Eko Novriansyah Putra, kuasa hukum 15 karyawan Kertas Leces yang memohonkan pembatalan homologasi perdamaian, mengatakan bahwa status pailit terhadap perusahaan yang berlokasi di Probolinggo, Jawa Timur itu sudah tepat karena tidak menjalankan kewajibannya memenuhi hak karyawannya.
“Keputusan pailit ini adalah tamparan bagi pemerintah khususnya Kementerian BUMN. Kenapa sudah bertahun-tahun masalah hak karyawan tidak terbayar,” kata Eko. Menurut dia, sebelum mengajukan permohonan pembatalan homologasi perdamaian, kliennya telah mengingatkan berkali-kali kepada pemerintah hingga melakukan aksi demonstrasi supaya pemerintah turun tangan menyelesaikan kewajiban perusahaan sesuai dengan kesepakatan bersama perdamaian antara kreditur dan debitur saat proses PKPU berlangsung pada 18 Mei 2015.

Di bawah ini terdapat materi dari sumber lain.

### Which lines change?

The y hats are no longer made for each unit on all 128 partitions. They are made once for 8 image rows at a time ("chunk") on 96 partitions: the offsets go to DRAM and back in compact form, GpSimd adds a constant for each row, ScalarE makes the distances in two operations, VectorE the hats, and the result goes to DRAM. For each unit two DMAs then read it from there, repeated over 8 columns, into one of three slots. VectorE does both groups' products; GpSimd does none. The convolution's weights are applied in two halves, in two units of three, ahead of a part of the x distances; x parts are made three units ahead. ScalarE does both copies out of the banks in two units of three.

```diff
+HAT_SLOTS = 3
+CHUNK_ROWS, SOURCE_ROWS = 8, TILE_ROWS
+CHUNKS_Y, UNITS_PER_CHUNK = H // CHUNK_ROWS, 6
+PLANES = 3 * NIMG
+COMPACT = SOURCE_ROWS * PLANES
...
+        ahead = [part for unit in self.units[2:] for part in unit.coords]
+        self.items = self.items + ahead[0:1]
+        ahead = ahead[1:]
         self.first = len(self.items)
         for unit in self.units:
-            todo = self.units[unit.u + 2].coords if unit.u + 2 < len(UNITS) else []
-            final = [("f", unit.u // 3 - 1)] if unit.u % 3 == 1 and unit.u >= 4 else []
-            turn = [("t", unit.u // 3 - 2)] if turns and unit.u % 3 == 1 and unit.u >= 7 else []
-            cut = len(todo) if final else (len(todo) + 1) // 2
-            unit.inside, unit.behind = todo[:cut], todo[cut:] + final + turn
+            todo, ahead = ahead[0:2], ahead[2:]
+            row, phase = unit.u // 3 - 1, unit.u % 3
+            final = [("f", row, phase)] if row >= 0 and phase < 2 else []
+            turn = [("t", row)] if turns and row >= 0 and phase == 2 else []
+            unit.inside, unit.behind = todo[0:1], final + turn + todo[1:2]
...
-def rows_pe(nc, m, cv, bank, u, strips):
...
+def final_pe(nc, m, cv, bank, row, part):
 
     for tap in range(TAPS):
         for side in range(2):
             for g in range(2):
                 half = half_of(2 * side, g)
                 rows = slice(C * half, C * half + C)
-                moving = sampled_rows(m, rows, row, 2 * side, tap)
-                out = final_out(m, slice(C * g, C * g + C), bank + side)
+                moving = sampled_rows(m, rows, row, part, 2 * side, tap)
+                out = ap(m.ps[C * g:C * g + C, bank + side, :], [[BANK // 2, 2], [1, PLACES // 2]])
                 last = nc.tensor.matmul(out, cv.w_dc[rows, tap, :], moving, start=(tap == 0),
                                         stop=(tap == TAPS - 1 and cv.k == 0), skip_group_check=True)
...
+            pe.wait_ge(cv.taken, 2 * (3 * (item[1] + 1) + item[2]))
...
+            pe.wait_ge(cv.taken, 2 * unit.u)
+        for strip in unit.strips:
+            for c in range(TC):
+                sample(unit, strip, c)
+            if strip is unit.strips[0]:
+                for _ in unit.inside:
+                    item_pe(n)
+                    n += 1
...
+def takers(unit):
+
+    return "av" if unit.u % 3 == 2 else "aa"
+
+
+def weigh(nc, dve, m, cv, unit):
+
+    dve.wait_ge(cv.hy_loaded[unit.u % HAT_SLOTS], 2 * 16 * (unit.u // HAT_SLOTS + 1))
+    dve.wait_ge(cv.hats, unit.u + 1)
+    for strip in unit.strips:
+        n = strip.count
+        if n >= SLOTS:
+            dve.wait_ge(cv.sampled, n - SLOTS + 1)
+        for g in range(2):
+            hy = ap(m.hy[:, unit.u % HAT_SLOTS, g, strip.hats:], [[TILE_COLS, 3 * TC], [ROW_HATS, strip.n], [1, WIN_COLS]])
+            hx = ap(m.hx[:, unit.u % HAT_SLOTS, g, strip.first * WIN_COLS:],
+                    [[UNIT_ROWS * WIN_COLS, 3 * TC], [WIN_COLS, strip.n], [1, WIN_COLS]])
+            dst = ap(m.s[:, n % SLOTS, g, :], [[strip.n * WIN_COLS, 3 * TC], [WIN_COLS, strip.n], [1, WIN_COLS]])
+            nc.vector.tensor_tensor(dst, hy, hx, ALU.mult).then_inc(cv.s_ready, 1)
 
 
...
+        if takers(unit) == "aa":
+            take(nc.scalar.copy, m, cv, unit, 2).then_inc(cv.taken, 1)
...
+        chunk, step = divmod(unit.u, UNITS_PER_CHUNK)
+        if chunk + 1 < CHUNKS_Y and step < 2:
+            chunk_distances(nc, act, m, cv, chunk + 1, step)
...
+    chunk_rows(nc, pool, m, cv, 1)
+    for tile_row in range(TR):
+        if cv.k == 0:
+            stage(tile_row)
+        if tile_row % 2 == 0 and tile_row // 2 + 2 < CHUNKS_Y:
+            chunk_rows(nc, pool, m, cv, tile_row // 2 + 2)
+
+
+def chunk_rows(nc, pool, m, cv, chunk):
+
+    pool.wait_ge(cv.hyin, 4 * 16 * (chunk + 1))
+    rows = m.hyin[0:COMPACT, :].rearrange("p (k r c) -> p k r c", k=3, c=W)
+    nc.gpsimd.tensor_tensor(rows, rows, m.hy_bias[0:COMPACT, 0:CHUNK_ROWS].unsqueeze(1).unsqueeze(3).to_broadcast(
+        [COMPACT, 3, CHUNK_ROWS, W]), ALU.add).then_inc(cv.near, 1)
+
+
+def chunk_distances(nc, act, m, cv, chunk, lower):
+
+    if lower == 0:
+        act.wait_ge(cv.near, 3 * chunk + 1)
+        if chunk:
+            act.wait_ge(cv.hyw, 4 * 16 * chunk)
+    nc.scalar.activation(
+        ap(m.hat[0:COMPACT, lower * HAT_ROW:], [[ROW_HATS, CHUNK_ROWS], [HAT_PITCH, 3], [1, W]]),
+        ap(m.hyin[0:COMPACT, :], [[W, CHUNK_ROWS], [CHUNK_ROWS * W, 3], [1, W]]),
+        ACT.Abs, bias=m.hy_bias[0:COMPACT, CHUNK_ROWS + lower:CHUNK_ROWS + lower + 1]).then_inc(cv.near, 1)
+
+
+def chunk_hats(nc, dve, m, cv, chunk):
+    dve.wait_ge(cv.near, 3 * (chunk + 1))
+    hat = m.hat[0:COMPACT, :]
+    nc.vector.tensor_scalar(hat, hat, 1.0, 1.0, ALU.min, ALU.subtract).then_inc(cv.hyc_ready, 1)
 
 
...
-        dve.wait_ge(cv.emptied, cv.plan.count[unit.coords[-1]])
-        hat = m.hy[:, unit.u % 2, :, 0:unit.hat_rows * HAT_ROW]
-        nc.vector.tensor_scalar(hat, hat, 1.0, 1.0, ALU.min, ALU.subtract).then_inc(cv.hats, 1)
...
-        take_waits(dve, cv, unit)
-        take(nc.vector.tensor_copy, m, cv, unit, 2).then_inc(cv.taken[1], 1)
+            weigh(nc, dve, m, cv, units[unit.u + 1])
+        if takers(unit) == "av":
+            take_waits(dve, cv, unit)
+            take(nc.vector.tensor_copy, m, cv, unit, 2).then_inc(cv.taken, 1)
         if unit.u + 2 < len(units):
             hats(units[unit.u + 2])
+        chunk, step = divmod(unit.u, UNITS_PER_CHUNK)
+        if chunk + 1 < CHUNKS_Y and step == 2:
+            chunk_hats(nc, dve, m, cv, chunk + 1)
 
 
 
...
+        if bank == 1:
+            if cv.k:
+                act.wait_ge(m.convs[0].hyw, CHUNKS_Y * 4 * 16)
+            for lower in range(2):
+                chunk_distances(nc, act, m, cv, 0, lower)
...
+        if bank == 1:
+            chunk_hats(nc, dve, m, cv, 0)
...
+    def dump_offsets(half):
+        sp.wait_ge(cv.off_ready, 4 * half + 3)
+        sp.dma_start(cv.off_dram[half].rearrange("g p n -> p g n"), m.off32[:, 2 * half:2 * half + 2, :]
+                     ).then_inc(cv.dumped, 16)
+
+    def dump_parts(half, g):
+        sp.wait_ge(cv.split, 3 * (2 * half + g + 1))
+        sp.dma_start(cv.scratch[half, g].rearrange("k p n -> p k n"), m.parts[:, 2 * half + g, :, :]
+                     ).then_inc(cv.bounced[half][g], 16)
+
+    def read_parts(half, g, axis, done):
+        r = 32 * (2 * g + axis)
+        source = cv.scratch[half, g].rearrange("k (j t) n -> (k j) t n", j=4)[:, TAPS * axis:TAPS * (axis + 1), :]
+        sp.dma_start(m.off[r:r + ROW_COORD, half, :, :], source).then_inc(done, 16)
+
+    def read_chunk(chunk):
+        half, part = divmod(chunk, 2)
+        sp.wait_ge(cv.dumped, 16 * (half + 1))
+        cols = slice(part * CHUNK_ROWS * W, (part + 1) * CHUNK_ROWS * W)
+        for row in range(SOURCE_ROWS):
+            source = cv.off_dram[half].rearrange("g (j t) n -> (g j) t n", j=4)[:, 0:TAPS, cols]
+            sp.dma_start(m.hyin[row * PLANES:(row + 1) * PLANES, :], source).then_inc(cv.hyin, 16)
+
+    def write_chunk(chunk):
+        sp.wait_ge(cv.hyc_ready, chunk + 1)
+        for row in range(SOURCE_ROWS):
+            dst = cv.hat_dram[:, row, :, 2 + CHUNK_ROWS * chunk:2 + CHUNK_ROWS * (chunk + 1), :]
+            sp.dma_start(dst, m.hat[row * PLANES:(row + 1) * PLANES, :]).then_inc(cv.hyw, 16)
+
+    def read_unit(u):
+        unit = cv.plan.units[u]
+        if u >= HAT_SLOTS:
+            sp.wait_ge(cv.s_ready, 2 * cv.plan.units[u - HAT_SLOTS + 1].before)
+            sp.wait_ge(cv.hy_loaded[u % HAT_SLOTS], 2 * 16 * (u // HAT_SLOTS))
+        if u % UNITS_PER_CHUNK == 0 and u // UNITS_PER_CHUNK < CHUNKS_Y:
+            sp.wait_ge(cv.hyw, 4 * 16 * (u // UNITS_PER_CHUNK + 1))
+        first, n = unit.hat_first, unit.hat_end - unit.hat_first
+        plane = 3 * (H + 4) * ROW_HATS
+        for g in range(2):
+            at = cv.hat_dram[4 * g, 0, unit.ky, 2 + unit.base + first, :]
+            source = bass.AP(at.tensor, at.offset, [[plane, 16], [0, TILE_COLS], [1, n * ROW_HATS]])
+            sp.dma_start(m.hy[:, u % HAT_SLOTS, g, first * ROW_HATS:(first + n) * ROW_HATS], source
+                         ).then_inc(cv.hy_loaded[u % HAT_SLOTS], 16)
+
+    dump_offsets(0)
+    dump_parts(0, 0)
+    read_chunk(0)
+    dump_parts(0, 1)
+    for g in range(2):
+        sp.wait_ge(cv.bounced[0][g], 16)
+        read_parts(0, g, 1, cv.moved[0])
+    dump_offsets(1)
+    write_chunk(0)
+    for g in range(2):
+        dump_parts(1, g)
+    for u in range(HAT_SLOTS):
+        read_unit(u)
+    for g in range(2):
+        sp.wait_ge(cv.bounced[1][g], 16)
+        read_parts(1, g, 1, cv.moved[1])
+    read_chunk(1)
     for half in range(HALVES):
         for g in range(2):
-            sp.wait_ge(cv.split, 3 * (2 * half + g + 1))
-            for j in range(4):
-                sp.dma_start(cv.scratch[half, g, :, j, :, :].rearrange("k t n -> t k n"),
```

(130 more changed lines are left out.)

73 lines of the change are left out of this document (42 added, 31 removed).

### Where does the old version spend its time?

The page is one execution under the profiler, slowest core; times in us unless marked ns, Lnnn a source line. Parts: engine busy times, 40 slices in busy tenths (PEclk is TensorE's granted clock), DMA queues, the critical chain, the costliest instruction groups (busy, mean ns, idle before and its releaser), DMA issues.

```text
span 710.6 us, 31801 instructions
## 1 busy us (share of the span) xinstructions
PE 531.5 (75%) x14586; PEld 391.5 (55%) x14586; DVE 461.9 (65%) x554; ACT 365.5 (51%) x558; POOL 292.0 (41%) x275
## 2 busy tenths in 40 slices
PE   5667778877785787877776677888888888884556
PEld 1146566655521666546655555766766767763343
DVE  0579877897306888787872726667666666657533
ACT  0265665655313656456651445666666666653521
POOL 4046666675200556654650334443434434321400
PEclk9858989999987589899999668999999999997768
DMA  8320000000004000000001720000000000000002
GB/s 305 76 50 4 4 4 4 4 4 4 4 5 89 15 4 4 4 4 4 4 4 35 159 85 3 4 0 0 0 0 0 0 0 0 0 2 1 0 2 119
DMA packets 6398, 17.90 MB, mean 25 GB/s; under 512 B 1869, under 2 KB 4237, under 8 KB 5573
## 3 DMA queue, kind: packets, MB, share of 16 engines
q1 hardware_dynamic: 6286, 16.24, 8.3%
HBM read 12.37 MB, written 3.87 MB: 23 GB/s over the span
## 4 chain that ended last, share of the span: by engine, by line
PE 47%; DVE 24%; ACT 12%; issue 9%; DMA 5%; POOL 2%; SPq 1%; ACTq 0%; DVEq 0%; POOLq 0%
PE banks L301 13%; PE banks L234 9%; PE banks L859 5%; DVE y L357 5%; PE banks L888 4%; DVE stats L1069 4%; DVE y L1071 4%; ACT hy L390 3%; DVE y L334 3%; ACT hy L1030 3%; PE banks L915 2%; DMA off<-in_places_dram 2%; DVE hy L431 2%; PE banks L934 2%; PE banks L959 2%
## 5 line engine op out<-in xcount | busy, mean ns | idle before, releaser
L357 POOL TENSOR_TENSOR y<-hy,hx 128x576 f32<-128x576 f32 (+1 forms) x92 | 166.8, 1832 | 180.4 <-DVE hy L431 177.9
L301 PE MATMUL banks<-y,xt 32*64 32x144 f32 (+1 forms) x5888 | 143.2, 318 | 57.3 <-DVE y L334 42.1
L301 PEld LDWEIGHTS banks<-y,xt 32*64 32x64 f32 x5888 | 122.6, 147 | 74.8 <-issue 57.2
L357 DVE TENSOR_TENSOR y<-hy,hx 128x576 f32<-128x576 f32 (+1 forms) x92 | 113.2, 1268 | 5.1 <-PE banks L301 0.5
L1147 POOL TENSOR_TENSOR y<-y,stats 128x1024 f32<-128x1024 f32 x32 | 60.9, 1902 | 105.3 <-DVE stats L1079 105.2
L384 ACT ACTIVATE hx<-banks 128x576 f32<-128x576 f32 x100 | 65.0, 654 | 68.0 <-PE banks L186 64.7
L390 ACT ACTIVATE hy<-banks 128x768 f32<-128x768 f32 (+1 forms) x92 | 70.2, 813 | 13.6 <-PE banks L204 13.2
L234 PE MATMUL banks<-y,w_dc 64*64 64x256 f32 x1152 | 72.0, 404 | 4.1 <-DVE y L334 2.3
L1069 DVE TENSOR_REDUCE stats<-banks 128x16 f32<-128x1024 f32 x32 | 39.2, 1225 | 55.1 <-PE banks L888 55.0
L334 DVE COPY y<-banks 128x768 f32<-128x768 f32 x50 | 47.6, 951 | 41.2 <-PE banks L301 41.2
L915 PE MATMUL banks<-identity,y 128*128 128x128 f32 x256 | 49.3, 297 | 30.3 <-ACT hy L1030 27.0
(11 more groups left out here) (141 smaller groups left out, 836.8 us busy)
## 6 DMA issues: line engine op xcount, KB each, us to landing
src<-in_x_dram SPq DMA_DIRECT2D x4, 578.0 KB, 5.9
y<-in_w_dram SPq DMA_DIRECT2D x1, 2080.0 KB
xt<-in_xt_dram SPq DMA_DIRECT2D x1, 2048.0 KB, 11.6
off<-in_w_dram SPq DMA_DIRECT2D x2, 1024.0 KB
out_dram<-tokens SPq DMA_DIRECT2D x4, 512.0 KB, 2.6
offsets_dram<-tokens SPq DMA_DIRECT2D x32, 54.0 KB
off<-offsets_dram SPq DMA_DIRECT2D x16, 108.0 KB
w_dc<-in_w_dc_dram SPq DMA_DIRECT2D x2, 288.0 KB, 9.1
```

“Satu sen rupiah pun tidak ada pembayaran kepada klien kami, baik itu gaji terutang dan pesangon. Masih ada total Rp300 miliar hak karyawan lainnya yang belum terbayarkan,” klaim pengacara dari kantor hukum ENP ini.
Eko mengatakan, kliennya memegang tagihan sebesar Rp15,8 miliar berasal dari gaji dan pesangon.
Dari berkas putusan homologasi perdamaian yang diterbitkan oleh Mahkamah Agung dengan perkara No. 05/PKPU/2014/PN.Niaga.Sby menyatakan, perjanjian perdamaian pada 18 Mei 2015 antara termohon Kertas Leces dan para kreditur adalah sah. Pengadilan memerintahkan pula kepada para pihak, termasuk termohon untuk melaksanakan isi perjanjian perdamaian.
Keputusan itu berawal dari pemungutan suara oleh 14 kreditur dari 22 kreditur yang terdiri dari 10 kreditur mewakili 80,7% dari seluruh tagihan kreditur konkuren dan 4 kreditur separatis menyetujui rencana perdamaian PKPU yang diajukan oleh Kertas Leces pada 4 Mei 2015.
Kertas Leces dalam proposal perdamaiannya menyanggupi akan merekstrukturisasi utangnya senilai Rp2,12 triliun dari total tagihan yang berasal dari 431 kreditur.
Nilai itu terdiri dari Rp747,86 miliar dipegang kreditur preferen dengan grace period pembayaran selama 5 tahun dan waktu pembayaran 45 tahun. Sementara itu, sebanyak Rp1,15 triliun milik kreditur separatis dan Rp222,73 miliar milik kreditur konkuren.